Our goal is to understand the genetic basis of racial/ethnic differences in response to asthma therapies among children. Albuterol is the most commonly prescribed asthma medication in the world and is the mainstay of acute asthma management across all racial/ethnic groups. We have demonstrated that there are striking differences in the therapeutic response to albuterol between racial/ethnic groups: Puerto Rican and African American children with asthma are significantly less responsive to albuterol than Mexican children. Likewise, Puerto Rican and African American children suffer the greatest asthma morbidity, while Mexicans experience the lowest. These findings suggest that poor albuterol response contributes to disparities in asthma morbidity. Racial/ethnic differences in albuterol response are partially explained by genetic differences. We hypothesize that rare genetic variants contribute to racial/ethnic differences in albuterol response. We will use whole genome sequencing data to determine the genetic basis of differential drug response in minority children with asthma.

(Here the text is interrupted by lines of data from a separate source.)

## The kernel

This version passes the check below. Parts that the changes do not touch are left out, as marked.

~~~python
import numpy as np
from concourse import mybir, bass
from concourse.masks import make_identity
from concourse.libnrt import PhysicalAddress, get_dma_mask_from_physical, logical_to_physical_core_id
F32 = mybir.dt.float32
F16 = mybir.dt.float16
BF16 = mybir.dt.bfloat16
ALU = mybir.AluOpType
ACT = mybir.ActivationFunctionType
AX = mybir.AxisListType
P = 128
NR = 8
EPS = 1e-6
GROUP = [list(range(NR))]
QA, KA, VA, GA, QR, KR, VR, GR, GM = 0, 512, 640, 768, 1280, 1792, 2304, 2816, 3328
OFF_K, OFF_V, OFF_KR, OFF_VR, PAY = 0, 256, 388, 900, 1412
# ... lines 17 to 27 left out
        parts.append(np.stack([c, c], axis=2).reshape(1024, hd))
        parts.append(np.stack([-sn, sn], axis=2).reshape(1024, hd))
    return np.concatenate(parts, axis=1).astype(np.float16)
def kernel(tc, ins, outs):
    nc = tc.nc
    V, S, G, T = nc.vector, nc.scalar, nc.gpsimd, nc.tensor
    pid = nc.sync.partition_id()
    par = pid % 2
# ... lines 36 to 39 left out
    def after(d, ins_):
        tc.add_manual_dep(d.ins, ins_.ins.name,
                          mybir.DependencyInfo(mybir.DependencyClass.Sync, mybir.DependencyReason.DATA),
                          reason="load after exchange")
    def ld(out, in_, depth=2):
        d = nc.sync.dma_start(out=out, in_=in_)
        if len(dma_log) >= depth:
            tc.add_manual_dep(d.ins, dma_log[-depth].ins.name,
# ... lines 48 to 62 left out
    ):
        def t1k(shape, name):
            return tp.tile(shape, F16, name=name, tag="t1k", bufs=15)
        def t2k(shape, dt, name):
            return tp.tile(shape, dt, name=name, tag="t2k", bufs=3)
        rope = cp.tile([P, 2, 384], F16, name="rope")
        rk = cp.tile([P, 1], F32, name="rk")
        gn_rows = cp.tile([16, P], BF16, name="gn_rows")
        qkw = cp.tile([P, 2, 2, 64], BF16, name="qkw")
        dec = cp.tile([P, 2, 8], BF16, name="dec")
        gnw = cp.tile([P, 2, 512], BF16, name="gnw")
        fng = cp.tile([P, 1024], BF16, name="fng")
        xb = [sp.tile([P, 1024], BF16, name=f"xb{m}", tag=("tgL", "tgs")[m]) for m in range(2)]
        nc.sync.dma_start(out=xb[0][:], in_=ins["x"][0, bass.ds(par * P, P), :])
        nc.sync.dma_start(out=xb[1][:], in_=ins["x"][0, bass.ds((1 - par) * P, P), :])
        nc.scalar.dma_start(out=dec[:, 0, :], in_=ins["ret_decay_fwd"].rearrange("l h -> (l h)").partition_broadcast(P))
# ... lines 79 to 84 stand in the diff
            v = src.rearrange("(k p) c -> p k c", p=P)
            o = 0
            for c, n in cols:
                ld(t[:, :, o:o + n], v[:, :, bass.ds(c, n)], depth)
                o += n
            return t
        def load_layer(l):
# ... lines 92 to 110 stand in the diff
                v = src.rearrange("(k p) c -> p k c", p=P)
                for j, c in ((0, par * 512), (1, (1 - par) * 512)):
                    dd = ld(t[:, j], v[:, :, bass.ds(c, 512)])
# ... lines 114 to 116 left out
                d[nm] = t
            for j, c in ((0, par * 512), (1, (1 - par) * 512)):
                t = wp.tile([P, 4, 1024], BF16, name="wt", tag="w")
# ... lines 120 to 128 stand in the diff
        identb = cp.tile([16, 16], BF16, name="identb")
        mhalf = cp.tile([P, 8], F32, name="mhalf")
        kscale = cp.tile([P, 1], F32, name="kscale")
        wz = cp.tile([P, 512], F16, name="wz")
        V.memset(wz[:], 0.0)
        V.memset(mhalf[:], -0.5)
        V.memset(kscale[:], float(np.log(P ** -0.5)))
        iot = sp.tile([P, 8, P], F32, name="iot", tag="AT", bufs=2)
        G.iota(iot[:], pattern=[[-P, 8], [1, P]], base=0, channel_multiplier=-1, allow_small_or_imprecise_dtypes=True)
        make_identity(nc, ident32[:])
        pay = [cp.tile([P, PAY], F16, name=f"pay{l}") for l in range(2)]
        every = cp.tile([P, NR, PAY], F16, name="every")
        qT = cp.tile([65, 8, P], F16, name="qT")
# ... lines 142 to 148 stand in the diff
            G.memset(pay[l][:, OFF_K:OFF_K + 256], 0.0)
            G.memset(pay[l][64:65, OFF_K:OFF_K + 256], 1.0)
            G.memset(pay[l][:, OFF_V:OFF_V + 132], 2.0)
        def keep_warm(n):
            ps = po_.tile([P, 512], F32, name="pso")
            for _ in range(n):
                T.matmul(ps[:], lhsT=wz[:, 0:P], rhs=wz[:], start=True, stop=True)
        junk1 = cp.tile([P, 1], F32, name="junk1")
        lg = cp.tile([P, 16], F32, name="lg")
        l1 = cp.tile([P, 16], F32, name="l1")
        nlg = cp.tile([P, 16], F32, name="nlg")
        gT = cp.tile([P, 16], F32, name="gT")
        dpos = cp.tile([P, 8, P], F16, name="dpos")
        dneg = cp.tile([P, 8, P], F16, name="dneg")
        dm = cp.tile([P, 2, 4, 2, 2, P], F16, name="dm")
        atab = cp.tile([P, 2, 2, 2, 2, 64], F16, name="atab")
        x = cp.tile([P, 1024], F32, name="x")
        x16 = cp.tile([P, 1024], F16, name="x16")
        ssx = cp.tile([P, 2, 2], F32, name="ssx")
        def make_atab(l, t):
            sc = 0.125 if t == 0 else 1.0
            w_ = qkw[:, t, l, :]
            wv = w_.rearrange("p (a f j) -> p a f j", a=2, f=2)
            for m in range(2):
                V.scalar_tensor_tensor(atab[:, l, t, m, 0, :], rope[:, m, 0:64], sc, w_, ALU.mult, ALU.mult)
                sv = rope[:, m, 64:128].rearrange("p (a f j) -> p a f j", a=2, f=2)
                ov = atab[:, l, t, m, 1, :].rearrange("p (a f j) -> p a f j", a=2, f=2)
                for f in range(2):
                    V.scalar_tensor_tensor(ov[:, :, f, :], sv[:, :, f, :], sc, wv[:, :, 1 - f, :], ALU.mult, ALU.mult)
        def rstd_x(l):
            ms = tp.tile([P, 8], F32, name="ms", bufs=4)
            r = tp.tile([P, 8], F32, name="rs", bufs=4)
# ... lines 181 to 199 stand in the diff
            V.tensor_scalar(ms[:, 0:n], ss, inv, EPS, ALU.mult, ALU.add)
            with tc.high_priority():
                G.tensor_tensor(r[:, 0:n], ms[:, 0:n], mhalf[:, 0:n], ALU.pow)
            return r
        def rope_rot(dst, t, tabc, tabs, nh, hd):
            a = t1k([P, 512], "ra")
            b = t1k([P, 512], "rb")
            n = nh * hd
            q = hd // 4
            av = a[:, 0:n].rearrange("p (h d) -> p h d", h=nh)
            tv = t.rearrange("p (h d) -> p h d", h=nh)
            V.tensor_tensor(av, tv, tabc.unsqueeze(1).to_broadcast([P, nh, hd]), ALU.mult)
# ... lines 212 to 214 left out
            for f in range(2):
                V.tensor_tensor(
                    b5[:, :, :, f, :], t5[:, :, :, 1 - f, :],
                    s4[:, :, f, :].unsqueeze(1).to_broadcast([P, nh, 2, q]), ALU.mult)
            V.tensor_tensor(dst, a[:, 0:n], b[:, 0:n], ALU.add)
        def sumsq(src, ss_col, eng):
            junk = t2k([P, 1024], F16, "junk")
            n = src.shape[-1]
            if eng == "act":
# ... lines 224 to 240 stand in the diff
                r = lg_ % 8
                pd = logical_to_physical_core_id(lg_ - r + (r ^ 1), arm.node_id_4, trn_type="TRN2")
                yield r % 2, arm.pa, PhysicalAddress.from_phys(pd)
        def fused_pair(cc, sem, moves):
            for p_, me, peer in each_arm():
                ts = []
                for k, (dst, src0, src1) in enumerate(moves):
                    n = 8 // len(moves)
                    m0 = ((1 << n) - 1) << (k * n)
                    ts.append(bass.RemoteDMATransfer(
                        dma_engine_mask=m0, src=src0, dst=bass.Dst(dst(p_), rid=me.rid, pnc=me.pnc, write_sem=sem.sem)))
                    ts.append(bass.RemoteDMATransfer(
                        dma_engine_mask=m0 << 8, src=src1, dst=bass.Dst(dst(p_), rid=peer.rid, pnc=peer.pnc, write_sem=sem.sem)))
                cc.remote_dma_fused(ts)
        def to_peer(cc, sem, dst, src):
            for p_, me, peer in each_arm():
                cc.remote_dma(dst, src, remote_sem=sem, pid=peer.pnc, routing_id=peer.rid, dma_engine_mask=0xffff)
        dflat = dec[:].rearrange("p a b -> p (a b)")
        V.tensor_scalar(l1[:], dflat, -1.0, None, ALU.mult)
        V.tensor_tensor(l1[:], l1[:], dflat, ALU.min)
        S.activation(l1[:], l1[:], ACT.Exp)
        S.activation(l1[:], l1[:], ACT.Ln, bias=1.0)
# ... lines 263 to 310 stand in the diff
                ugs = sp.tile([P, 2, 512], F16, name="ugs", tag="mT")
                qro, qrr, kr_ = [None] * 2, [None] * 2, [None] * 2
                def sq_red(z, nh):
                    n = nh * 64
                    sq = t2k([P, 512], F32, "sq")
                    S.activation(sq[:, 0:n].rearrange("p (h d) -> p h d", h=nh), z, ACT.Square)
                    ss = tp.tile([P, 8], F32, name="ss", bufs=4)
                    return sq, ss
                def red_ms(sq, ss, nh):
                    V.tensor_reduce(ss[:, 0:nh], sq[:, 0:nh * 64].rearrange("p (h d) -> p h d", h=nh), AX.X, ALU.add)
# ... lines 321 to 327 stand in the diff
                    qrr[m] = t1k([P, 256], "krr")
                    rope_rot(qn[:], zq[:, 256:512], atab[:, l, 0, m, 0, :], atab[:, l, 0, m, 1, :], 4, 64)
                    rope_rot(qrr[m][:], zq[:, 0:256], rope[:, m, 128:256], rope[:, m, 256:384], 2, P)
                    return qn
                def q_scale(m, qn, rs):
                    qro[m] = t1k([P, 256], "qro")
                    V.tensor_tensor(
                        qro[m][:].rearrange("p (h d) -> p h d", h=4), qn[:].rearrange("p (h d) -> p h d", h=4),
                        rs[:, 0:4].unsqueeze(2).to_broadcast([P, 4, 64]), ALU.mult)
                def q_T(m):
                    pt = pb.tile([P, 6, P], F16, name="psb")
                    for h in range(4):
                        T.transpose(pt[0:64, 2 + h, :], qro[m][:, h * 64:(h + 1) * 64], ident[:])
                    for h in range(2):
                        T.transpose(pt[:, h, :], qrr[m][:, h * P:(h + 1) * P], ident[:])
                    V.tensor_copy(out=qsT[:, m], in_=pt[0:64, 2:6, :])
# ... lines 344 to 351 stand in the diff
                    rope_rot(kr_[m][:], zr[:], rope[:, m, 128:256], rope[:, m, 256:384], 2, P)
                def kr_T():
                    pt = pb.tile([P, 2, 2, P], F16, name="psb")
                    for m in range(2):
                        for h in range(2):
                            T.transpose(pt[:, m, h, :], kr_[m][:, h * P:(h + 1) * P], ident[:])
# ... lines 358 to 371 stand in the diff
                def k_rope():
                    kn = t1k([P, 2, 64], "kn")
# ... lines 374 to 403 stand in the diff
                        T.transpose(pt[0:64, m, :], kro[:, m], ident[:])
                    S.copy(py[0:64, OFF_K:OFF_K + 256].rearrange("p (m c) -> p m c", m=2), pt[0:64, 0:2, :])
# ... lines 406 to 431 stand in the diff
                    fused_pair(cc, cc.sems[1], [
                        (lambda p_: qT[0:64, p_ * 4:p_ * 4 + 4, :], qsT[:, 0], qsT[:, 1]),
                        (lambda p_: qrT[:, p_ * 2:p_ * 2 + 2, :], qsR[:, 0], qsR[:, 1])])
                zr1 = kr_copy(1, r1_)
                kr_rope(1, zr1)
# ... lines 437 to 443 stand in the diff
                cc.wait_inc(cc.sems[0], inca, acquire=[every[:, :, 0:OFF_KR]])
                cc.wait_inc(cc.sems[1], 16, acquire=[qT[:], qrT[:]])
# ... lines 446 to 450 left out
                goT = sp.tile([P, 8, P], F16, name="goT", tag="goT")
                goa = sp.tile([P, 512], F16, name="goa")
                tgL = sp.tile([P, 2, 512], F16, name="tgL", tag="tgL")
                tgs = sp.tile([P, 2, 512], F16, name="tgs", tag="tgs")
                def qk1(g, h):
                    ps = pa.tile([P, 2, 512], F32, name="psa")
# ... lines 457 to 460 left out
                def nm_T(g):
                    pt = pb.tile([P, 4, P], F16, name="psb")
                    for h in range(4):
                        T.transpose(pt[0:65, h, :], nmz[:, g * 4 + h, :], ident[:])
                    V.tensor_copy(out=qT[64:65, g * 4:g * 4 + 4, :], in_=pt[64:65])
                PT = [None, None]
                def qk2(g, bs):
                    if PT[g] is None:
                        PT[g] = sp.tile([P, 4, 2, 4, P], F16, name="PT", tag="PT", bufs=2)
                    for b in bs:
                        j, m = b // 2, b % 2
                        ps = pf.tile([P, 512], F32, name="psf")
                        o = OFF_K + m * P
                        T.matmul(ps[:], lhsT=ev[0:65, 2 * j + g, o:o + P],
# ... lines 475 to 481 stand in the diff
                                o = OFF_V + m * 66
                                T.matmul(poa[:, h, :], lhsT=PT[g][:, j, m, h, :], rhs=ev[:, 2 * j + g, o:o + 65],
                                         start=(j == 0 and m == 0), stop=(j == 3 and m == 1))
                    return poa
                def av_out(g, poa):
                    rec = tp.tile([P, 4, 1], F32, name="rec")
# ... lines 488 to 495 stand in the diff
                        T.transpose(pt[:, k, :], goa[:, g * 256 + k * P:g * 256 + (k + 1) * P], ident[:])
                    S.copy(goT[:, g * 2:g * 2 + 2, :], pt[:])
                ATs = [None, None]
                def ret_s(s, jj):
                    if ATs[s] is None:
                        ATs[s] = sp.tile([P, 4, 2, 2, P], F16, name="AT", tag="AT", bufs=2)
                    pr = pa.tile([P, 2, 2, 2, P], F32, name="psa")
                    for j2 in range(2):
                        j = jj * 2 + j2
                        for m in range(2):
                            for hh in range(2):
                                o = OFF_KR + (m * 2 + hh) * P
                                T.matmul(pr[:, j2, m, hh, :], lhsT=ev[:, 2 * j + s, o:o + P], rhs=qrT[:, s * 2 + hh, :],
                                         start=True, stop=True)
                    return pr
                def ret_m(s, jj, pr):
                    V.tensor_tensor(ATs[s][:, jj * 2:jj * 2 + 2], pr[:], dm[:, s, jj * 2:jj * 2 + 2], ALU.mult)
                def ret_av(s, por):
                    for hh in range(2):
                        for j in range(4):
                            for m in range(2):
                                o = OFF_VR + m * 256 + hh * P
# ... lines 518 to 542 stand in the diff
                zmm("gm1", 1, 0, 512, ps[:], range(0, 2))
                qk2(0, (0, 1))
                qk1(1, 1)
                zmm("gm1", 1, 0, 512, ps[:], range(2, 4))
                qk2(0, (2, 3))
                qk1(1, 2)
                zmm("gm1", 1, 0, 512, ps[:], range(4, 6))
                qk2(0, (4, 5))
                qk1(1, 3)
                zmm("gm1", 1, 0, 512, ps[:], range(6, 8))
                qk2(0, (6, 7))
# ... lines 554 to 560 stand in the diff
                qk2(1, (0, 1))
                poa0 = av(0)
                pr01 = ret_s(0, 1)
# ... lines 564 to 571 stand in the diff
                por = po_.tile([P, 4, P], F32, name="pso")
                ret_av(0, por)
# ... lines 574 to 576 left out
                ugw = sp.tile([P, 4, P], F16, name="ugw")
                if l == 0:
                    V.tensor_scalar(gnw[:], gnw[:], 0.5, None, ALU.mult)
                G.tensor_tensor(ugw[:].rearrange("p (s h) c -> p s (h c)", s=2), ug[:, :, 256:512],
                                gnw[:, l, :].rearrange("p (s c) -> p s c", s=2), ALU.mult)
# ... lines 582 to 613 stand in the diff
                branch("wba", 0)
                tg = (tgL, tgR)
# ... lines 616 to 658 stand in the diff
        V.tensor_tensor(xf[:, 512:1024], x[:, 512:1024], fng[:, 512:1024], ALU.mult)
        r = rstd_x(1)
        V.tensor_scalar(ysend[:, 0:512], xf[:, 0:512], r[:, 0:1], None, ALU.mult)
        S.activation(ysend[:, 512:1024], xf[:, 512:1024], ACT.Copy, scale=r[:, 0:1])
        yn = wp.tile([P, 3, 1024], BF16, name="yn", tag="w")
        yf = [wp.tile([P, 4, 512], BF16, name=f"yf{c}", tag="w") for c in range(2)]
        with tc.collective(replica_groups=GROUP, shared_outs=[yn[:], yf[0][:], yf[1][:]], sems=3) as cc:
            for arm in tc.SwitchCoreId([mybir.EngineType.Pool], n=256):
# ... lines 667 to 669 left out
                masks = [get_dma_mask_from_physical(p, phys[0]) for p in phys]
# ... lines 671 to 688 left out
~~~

We have recruited the largest gene-environment study of asthma among ethnically diverse children in the US (n>10,000). Our study population for the current WGS proposal was created by combining 1,500 children from two independent but parallel studies of asthma: the Genes-Environment & Admixture in Latino Americans Study (GALA II) and the Study of African Americans, Asthma, Genes and Environments (SAGE). The criterion for asthma case status was identical in both studies (physician diagnosed asthma or subject is currently taking asthma medication). For GALA II and SAGE, we have detailed measures of geocoded air pollution, tobacco exposure, and other environmental exposures, including socioeconomic status; these exposures were measured identically in both studies.